В первый раз за все время этой исповеди сэр Майкл встрепенулся. Теперь он начал понимать. На него живо нахлынули множество слов, не принятых во внимание, позабытые обстоятельства, казавшиеся слишком незначительными.
— Мистер Джордж Толбойс служил корнетом в драгунском полку. Он был единственным сыном богатого помещика. Он влюбился в меня, и мы поженились через три месяца после моего семнадцатилетия. Думаю, я любила его, насколько это было в моей власти, но не больше, чем я любила вас, сэр Майкл, не так сильно, поскольку женившись на мне, вы возвысили меня до положения, какого он никогда не мог дать мне.
Мечта разбилась. Сэр Майкл Одли вспомнил тот летний вечер, почти два года назад, когда впервые признался в любви гувернантке мистера Доусона, он вспомнил болезненное чувство сожаления и разочарования, охватившее его тогда, и почувствовал, что оно каким-то образом смутно предвещало нынешний мучительный вечер.
Но я не думаю, что даже в своем страдании он был очень удивлен и испытал ту внезапную сильную перемену чувств, когда порядочная женщина сбивается с пути и становится потерянным созданием, и честь мужа требует отречься от нее. Я не думаю, что сэр Майкл Одли по-настоящему верил в свою жену. Он любил ее и восхищался ею, был очарован ее красотой; но ощущение, что чего-то не хватает, смутное чувство потери и разочарования, нахлынувшие на него в ту летнюю ночь его помолвки, с тех пор не покидало его. Я не верю, что честного человека, как бы ни был чист и бесхитростен его ум, как бы он ни был доверчив, не может обмануть фальшь. Под доверчивостью кроется бессознательная подозрительность, которую невозможно победить никаким усилием воли.

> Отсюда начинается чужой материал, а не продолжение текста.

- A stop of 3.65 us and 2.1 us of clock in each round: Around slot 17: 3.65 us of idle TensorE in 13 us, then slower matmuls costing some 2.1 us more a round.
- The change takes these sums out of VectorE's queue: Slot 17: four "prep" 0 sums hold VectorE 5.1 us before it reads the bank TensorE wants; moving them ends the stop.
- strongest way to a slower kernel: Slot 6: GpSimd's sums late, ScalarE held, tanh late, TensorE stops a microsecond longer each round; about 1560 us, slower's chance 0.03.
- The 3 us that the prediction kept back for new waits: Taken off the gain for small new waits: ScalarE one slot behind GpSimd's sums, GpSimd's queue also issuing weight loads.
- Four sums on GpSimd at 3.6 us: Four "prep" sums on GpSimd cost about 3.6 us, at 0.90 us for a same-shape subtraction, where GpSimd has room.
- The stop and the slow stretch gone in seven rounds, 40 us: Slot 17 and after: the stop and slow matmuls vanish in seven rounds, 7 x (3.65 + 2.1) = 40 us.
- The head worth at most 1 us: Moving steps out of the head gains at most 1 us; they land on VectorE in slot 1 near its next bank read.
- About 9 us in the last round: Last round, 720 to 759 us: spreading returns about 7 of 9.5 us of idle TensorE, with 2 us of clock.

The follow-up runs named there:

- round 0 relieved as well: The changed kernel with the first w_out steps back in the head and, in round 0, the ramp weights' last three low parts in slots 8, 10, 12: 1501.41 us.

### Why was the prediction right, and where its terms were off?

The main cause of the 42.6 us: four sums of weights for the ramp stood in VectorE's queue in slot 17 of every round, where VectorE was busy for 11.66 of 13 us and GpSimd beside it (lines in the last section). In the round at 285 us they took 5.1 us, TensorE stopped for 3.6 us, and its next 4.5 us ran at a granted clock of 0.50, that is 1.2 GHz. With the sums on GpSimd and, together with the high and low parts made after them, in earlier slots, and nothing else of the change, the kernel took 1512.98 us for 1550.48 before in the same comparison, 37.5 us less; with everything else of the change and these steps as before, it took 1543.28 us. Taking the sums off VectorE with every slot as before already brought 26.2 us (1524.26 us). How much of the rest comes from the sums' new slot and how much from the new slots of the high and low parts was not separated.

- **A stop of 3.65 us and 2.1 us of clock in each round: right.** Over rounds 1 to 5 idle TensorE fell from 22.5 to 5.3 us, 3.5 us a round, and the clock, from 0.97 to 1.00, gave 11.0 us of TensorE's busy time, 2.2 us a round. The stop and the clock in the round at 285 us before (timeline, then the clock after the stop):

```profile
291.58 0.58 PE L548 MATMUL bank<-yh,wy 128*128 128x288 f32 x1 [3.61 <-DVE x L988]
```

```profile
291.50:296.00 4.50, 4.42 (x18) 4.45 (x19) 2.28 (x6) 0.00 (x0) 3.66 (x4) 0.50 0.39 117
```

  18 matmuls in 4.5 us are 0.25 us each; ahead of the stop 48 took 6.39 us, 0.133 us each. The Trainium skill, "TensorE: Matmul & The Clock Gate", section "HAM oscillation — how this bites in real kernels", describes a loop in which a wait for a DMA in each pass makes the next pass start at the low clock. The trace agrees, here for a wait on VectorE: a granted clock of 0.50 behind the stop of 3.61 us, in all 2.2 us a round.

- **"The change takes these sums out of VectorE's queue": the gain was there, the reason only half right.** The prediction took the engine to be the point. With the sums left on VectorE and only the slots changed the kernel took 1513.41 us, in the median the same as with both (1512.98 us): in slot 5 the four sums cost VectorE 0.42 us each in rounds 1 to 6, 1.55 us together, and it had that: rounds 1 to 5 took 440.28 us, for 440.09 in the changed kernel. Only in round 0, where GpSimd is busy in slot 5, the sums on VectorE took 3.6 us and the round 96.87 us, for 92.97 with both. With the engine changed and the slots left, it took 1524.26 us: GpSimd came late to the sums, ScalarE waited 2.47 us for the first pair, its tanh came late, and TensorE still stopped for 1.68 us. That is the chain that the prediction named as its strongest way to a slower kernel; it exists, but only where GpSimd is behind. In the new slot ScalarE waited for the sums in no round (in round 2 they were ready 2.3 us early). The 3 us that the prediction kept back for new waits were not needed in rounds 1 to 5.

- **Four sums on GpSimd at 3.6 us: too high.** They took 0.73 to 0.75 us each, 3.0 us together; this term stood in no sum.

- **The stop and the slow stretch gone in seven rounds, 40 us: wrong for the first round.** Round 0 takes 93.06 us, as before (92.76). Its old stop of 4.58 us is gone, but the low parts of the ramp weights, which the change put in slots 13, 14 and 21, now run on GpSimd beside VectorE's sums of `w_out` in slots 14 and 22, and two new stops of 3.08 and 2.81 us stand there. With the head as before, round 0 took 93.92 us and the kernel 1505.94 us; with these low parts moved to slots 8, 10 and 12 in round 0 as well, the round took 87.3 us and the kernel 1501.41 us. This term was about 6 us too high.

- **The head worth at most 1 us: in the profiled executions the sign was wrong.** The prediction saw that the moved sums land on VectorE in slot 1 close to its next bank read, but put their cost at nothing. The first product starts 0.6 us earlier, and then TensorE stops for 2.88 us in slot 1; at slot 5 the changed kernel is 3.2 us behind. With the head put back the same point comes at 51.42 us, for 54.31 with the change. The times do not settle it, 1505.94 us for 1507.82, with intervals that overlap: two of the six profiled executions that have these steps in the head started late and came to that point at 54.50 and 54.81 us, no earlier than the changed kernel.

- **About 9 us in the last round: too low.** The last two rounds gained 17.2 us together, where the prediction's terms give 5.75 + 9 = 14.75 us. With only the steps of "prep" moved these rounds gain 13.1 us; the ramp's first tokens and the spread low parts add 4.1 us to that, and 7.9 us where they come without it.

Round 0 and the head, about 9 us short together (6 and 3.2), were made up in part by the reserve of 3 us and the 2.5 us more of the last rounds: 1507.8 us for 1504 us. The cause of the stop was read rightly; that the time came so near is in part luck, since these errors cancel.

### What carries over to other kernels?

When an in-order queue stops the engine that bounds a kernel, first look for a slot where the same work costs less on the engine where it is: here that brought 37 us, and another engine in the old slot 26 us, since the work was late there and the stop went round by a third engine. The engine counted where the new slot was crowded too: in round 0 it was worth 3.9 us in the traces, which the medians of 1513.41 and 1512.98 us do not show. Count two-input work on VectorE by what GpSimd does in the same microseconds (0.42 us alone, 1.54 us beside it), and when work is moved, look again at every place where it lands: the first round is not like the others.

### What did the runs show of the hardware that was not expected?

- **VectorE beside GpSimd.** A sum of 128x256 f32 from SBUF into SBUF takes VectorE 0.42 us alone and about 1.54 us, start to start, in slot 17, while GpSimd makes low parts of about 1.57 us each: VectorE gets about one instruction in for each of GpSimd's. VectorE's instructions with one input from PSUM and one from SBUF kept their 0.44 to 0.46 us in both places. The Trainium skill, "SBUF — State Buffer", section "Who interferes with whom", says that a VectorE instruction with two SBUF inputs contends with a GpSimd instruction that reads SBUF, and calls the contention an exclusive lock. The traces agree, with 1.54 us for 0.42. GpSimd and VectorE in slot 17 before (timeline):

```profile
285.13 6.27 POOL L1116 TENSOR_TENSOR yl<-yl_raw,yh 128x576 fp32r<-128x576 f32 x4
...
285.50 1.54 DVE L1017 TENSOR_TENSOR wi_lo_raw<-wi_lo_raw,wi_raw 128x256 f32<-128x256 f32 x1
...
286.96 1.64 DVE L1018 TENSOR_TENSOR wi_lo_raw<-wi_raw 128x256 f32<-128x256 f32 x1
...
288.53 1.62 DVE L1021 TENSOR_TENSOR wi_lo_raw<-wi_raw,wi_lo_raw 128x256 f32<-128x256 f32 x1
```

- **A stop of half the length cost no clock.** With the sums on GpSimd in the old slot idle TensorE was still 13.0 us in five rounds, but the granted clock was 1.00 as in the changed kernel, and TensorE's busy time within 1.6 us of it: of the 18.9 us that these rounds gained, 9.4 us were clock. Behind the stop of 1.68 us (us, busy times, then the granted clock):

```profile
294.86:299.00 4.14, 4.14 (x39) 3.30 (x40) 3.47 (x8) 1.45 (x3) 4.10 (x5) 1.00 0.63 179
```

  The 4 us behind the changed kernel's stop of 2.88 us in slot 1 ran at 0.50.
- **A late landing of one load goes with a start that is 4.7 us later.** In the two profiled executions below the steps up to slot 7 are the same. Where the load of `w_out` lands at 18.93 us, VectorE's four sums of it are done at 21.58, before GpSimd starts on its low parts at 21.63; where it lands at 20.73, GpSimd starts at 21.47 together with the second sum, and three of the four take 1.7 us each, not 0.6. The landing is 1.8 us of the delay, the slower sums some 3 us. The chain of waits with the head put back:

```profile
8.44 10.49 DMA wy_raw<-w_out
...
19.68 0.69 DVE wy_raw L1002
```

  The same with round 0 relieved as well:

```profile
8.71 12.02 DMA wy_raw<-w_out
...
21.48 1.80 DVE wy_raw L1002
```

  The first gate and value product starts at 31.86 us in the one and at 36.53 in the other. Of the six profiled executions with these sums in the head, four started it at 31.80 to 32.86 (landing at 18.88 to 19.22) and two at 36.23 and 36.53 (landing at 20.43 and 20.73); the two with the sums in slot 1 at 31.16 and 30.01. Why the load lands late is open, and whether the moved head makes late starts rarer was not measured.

— Мы поженились, — продолжала госпожа, — и я любила его и была счастлива, пока были деньги и мы жили в Европе, роскошно путешествуя и останавливаясь в лучших отелях. Но когда мы вернулись в Уайлденси и стали жить с отцом, и деньги кончились, Джордж стал мрачным, думал только о своих заботах и явно пренебрегал мною, я стала очень несчастна; казалось, что прекрасное замужество дало мне только двенадцать месяцев развлечений и расточительства. Я умоляла Джорджа обратиться к отцу, но он отказался. Я убеждала его найти работу, но ему не удалось. Родился ребенок, и для меня возникла та же опасность, что и для моей матери. Но я избежала ее, возможно, я стала более раздражительной после своего выздоровления, менее способной бороться в этом суровом мире и более склонной к жалобам на бедность. Однажды я начала жаловаться, громко и с горечью. Я укоряла Джорджа Толбойса за то, что он довел беспомощную девушку, вступившую с ним в брачный союз, до нищеты и страданий; он разозлился и выбежал из дома. Проснувшись на следующее утро, я обнаружила письмо на столике, в котором говорилось, что он уезжает на другой край света искать удачи и не вернется до тех пор, пока не станет богатым.